## YOUR TASK
Set out exactly, line by line, the stretch of data below that begins at the line containing "7. Is there a cycle around the moved sums?" and ends at the line containing "- ACT after", with both ends kept.

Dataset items
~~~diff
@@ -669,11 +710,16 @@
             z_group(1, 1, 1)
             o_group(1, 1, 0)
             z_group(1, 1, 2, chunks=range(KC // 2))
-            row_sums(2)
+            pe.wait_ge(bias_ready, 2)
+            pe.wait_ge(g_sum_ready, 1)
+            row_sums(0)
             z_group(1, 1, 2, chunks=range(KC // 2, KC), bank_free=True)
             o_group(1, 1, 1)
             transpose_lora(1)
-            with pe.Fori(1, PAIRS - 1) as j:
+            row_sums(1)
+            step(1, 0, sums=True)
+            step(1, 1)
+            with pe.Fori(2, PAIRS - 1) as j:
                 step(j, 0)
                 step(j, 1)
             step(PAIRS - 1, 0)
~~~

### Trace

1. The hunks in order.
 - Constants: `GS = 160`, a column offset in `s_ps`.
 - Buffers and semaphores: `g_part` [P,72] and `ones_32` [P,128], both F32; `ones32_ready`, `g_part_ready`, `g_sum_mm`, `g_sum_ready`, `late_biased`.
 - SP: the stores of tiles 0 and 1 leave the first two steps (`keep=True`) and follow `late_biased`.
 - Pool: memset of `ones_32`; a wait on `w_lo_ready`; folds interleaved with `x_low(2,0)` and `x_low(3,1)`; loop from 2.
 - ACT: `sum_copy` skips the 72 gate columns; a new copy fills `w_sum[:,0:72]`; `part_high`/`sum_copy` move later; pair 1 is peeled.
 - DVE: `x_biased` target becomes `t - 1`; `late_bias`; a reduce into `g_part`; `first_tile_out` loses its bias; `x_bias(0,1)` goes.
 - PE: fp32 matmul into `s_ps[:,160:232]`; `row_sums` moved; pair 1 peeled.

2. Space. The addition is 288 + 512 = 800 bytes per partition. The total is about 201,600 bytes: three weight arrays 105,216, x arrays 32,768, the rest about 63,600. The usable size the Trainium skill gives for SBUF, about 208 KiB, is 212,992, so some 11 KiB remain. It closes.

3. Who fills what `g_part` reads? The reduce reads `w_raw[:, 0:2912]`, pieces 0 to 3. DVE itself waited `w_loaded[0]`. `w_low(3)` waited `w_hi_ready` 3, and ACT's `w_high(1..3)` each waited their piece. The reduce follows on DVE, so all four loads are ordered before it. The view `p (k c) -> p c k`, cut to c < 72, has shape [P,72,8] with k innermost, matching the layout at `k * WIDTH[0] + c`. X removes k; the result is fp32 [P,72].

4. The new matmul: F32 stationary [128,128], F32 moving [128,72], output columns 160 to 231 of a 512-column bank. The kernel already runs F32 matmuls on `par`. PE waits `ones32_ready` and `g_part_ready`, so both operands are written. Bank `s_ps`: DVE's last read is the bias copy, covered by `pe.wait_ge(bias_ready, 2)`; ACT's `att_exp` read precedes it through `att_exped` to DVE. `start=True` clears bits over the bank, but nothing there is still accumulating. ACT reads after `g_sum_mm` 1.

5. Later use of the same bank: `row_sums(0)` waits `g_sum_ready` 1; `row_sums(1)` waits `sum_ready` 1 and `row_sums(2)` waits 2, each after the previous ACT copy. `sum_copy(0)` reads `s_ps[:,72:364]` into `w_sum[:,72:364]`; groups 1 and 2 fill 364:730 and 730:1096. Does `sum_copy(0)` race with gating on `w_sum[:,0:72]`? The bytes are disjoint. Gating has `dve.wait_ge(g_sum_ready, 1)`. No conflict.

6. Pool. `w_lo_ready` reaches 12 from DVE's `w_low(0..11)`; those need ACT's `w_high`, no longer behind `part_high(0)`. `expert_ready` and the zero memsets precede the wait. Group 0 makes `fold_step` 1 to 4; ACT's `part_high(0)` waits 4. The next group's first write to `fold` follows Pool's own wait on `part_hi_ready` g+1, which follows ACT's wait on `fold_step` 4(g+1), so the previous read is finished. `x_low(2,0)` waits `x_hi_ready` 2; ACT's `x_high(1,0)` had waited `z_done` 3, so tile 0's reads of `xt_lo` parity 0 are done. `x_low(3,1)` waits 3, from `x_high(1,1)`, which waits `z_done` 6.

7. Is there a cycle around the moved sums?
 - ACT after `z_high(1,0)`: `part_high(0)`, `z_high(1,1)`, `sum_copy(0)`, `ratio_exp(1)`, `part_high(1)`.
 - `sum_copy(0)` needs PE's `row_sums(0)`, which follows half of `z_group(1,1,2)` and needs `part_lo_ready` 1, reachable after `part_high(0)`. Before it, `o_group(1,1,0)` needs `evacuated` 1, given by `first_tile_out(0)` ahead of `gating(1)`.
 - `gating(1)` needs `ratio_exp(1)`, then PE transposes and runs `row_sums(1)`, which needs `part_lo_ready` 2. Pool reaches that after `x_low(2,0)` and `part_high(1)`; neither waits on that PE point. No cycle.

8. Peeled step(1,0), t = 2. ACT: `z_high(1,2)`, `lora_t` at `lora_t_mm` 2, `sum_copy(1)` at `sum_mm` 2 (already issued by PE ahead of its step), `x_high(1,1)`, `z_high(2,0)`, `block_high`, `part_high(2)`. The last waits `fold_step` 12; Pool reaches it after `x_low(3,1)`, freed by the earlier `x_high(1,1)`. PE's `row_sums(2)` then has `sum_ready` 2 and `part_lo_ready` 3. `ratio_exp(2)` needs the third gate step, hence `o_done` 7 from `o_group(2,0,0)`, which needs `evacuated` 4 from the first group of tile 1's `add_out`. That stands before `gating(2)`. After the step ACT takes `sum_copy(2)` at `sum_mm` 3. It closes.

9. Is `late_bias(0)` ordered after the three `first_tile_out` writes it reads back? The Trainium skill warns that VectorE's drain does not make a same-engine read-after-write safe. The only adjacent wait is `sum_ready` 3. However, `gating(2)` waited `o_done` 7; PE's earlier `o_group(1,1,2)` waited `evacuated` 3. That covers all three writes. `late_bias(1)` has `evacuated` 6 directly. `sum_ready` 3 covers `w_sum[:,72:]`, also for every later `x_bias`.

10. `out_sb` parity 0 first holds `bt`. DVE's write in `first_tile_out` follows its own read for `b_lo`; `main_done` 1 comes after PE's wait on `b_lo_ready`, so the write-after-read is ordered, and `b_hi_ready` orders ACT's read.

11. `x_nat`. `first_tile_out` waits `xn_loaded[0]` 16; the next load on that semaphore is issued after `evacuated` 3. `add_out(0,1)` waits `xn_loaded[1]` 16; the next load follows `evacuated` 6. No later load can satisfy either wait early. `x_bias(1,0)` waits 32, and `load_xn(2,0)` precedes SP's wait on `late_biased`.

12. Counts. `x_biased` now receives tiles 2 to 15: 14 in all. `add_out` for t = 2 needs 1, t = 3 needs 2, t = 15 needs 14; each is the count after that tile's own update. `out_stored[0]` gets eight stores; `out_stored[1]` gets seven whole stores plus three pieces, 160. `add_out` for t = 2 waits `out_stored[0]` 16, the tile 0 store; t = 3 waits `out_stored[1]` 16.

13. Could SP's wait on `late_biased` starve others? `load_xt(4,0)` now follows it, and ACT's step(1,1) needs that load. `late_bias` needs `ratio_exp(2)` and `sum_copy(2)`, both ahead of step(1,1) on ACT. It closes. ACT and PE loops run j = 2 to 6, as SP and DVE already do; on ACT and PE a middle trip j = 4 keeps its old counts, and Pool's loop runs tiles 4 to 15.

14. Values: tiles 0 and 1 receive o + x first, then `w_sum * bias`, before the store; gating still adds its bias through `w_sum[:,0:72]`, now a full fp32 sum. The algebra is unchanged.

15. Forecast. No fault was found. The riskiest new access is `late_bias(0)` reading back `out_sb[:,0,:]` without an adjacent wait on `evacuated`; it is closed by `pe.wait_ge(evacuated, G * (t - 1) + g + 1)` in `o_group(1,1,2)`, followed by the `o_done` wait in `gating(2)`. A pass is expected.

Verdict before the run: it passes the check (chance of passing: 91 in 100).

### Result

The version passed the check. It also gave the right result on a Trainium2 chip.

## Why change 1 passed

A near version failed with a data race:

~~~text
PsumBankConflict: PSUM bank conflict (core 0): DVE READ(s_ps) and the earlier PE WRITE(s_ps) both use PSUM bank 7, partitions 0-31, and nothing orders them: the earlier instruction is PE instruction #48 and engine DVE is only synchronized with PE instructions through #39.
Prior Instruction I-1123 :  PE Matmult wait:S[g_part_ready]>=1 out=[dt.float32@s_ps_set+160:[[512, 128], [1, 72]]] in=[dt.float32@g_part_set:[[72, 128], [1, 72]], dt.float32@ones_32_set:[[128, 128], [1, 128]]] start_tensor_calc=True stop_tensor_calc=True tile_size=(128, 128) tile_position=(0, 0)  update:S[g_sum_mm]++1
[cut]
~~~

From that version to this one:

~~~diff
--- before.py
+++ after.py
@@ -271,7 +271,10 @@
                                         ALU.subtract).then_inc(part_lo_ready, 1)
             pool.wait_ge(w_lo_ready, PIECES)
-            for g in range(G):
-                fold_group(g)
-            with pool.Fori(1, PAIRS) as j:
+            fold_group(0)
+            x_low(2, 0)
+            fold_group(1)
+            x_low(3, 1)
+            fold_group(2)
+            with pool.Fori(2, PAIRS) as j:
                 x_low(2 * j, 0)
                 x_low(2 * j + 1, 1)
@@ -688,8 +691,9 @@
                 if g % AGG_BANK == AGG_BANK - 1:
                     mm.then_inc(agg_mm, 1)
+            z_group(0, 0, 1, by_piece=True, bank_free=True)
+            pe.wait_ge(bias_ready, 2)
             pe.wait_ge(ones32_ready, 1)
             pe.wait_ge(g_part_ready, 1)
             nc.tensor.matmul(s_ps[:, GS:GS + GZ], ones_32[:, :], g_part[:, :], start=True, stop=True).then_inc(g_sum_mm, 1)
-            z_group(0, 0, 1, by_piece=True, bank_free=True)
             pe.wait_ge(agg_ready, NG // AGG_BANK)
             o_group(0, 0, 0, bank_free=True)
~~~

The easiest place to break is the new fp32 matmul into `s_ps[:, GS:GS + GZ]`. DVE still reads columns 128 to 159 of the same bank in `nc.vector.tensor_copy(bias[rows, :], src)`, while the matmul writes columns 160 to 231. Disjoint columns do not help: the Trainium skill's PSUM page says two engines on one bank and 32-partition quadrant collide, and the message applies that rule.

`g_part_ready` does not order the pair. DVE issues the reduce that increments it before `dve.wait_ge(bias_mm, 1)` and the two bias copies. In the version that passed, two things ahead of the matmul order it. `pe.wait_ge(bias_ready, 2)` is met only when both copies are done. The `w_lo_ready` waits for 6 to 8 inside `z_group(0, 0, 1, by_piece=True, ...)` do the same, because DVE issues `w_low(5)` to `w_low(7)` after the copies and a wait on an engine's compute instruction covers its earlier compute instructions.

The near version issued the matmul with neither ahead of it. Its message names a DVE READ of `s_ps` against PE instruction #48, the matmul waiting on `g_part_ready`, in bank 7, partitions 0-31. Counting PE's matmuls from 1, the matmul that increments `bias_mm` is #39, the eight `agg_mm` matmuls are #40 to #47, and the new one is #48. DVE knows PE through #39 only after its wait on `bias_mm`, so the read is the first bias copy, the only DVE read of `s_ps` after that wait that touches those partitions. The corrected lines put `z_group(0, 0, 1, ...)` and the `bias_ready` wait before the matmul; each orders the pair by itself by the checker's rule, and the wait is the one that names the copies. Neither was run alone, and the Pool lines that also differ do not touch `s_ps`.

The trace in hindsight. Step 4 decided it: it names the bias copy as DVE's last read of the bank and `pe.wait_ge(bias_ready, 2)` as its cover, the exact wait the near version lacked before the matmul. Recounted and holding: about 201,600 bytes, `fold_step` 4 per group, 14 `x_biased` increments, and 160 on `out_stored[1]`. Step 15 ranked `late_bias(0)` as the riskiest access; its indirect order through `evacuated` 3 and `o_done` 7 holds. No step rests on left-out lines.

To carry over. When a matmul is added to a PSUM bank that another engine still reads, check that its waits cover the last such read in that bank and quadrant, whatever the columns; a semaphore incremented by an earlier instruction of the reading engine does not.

## SOLUTION FOR THIS PROBLEM
7. Is there a cycle around the moved sums?
 - ACT after `z_high(1,0)`: `part_high(0)`, `z_high(1,1)`, `sum_copy(0)`, `ratio_exp(1)`, `part_high(1)`.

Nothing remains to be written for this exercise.